Capítulo 905: Bajo el Shenxuan, todos son hormigas (Parte 1)
La actitud indiferente de Yun Che dejaba claro que no tenía intención de salvar a la gente del Dominio Sagrado Huangji ni del Salón Supremo del Mar. Zi Ji, sosteniendo a Qu Fengyi, quien agonizaba, soportaba un gran dolor y se esforzó por emitir un sonido: —Señor del Palacio Yun, por favor… tenga misericordia… sálvenos…
—¿Salvarlos? —Yun Che ni siquiera volvió la cabeza, y dijo fríamente—: Aunque tenga muchas rencillas con la Secta Divina Fenghuang, ahora soy medio yerno de la Secta Fenghuang, así que salvarlos es perfectamente lógico. El Maestro Verdadero Gu Cang es el maestro de Yuanba y también me ha hecho favores, así que salvarlo es aún más apropiado. ¿Ustedes? Hmph, no tengo familiaridad con ustedes, ni lazos de sangre, ni favores. ¿Qué me importa si viven o mueren? Ya he sido más que benevolente al no hundirlos como ustedes hicieron conmigo en el pasado.
Yun Che sonrió con sarcasmo interior… Zi Ji seguramente no sabía que el mismo día en que Mo Li se fue, Huangji Wuyu, Qu Fengyi y Ye Meixie, después de dejar la Secta Divina Fenghuang, regresaron y se unieron para atacar por segunda vez. Si no hubiera sido por la llegada oportuna de Xiao Yaohou, las consecuencias habrían sido desastrosas. Si él lo supiera, probablemente no tendría la cara para pedir ayuda.
Zi Ji se quedó sin palabras. El Maestro Verdadero del Dolor del Dominio Sagrado dijo con dificultad: —Señor del Palacio Yun… ninguno de nosotros teme a la muerte… pero Xuanyuan Wentian es… un enemigo común… dejemos de lado las rencillas pasadas… al menos por ahora… luchemos juntos contra… Xuanyuan Wentian…
Siendo el primero entre los Doce Maestros Verdaderos del Dominio Sagrado, el poder arcano del Maestro Verdadero del Dolor solo era superado por Huangji Wuyu, pero sus palabras eran entrecortadas, lo que evidenciaba el inmenso sufrimiento que padecía bajo el veneno demoníaco.
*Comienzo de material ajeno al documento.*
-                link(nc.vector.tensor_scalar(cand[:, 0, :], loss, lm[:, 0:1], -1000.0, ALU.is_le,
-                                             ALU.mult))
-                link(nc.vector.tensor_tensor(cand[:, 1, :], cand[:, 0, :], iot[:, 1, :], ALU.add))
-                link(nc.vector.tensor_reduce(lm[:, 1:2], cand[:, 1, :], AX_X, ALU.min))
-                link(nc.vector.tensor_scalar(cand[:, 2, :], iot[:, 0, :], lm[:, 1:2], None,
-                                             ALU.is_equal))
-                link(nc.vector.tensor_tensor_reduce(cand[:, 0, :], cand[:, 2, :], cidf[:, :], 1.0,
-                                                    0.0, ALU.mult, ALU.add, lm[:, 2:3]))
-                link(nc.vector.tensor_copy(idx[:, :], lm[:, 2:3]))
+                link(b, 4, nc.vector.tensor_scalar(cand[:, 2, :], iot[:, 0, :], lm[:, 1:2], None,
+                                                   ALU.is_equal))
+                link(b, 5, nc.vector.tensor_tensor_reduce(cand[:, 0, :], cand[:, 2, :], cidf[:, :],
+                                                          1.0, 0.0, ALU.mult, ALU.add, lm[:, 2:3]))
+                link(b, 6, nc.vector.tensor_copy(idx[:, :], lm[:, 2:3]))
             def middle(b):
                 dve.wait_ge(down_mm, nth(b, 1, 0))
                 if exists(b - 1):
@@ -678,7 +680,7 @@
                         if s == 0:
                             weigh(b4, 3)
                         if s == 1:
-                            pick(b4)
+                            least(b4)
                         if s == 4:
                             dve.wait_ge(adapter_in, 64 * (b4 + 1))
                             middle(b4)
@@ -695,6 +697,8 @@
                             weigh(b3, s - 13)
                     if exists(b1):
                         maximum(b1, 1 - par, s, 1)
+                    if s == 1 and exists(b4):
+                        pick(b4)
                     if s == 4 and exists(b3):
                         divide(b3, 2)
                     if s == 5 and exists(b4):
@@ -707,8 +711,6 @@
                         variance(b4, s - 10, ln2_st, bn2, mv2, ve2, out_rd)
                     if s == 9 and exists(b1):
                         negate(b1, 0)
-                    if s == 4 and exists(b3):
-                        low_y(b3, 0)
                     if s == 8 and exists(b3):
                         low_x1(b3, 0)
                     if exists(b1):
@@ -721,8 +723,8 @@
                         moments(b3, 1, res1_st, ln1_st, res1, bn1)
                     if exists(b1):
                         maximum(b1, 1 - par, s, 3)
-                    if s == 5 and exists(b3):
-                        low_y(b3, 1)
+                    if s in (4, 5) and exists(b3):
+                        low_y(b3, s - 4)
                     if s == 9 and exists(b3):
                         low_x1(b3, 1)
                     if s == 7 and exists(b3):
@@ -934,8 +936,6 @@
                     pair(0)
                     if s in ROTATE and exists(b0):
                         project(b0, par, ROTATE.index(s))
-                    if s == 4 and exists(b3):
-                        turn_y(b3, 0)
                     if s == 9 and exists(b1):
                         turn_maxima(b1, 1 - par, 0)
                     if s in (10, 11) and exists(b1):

Si alguien tan poderoso como el Maestro Verdadero del Dolor estaba así, ni hablar de los demás.
—Hmph, ya que no temen a la muerte, entonces no tengo por qué gastar energías en meterme en sus asuntos. En cuanto a Xuanyuan Wentian —Yun Che entrecerró los ojos—, yo solo soy suficiente.
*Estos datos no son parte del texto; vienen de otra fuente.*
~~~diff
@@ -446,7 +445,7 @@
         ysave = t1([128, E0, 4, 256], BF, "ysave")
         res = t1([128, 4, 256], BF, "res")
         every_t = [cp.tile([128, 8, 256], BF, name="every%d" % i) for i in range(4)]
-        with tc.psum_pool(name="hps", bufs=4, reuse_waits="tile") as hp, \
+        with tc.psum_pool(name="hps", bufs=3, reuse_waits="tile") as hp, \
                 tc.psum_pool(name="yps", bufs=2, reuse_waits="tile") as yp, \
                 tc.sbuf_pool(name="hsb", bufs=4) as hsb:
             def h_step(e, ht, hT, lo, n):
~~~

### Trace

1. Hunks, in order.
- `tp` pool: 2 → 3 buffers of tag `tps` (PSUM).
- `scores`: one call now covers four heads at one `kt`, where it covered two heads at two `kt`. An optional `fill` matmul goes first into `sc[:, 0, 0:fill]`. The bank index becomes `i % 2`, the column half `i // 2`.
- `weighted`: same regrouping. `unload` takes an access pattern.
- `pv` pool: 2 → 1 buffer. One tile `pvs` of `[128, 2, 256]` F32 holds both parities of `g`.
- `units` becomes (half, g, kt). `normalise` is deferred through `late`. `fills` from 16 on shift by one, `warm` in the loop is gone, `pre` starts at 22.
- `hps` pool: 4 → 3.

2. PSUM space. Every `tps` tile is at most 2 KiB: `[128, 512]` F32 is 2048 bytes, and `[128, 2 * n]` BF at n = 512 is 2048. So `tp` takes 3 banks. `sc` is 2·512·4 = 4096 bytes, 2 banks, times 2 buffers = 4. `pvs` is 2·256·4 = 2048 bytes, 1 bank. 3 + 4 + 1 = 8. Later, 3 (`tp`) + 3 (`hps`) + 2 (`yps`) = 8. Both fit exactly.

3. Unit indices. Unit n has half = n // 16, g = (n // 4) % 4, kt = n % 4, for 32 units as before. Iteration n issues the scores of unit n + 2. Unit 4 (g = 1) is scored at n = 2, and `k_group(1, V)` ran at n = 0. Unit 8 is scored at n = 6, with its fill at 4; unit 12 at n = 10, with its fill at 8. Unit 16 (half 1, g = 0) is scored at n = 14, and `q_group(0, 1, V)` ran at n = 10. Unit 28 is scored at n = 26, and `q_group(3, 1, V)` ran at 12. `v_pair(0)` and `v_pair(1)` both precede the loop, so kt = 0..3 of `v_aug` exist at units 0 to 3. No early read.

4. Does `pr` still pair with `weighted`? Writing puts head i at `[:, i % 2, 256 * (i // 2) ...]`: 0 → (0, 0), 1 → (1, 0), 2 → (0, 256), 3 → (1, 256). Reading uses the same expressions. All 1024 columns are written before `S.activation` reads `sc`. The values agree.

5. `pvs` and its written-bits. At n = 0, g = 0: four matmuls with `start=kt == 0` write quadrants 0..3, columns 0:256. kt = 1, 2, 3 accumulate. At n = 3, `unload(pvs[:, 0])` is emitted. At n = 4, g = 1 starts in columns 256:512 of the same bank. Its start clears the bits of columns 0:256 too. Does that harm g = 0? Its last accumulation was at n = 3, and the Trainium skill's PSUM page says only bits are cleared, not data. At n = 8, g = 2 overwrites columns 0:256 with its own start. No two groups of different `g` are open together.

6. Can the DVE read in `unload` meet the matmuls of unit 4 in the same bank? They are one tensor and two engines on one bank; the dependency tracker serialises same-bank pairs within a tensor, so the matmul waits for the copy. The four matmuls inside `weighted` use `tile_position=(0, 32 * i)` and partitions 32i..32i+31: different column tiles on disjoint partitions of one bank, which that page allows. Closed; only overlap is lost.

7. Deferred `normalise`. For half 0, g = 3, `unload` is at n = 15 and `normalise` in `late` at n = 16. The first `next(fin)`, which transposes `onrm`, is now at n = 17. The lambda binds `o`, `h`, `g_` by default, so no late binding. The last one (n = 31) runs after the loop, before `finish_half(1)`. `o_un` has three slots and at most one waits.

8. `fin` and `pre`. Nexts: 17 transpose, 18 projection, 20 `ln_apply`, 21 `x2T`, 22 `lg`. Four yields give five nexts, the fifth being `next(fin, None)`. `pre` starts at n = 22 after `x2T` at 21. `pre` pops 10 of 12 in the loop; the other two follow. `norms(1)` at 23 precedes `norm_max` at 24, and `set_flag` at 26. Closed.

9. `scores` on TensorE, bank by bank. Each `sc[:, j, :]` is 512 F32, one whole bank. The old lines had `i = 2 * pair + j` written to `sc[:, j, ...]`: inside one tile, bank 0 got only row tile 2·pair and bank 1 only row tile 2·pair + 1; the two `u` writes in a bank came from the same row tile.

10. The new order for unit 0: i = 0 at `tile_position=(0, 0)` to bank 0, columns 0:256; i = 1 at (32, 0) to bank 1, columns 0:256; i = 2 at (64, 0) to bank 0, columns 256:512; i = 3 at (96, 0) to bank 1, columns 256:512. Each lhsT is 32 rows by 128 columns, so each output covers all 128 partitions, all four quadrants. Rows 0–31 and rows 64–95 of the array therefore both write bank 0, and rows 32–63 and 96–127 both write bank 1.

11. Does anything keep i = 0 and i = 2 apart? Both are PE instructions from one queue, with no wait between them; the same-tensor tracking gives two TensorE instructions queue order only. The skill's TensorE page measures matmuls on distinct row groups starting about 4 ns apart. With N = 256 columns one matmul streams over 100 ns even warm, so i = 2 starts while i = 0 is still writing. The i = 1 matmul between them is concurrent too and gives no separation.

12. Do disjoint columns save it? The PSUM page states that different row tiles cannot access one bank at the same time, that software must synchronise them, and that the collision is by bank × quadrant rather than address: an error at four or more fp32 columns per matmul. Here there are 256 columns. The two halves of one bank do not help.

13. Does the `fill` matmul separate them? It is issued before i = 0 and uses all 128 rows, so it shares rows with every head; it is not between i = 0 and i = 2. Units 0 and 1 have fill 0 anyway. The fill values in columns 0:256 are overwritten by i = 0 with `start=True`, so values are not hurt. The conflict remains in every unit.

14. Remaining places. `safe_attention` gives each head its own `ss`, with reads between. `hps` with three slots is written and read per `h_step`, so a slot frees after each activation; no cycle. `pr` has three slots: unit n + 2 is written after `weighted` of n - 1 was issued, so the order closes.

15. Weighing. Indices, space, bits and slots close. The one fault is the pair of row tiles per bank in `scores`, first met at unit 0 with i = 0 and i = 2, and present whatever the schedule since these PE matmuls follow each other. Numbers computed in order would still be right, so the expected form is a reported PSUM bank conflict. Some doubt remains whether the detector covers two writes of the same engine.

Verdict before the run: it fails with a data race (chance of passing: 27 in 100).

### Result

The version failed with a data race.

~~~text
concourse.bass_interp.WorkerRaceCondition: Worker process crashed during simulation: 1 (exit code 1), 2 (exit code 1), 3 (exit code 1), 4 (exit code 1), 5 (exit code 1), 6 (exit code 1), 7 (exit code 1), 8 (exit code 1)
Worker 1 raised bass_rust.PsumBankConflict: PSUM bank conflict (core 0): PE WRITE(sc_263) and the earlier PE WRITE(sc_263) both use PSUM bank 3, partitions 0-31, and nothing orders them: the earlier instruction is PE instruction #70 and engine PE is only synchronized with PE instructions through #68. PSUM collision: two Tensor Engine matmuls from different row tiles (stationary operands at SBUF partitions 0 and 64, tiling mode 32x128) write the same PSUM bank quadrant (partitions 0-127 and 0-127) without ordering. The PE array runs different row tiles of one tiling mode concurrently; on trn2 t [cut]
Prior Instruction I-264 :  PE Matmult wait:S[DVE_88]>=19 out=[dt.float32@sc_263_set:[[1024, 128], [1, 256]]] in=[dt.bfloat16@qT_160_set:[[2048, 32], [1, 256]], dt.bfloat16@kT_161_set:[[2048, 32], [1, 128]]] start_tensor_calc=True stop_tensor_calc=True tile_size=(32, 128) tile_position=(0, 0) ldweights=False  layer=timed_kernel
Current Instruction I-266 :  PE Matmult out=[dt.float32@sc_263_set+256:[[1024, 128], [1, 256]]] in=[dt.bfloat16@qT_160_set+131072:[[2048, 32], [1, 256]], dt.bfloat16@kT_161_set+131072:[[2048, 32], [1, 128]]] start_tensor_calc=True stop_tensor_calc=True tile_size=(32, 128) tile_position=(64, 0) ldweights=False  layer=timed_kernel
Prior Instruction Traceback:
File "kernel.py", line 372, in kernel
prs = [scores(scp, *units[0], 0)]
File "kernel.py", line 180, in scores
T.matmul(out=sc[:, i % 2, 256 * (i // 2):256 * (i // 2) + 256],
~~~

—Mmm… —los labios del Maestro Verdadero del Dolor temblaron, y no pudo decir nada más.
—Je, je, je, je —Xuanyuan Wentian, inesperadamente, no soltó una gran carcajada, sino una risa grave—: Yun Che, cada vez aprecio más tu carácter, qué arrogante. Lástima, en este mundo ya no hay nadie con derecho a ser arrogante frente a mí.
Extendió su mano ennegrecida, con la palma frente a Yun Che: —Seguro que no puedes imaginar el nivel de poder que he alcanzado.
—Mutuo, mutuo —sonrió ligeramente Yun Che.
—Francamente, mi poder actual es tan fuerte que incluso yo mismo lo temo. Tú, en solo un mes, has vuelto a cruzar un gran reino arcano, lo que realmente me sorprende. Pero lástima… aunque tu poder arcano se multiplique por diez, jamás podrás ser mi oponente.
—Ji, ji, ji, ji —rió Yun Che en voz baja—: Todos los que han muerto a manos mías pensaban lo mismo justo antes de morir.
Xuanyuan Wentian no le dio ninguna importancia a las palabras de Yun Che. Sentía que, habiendo alcanzado su nivel actual, ya no existía en el mundo nada que pudiera enfurecerlo. Dijo con desdén: —¿Xiao Yaohou? ¿No vino contigo? Si estuviera aquí, tal vez podrías morir un poco más lento.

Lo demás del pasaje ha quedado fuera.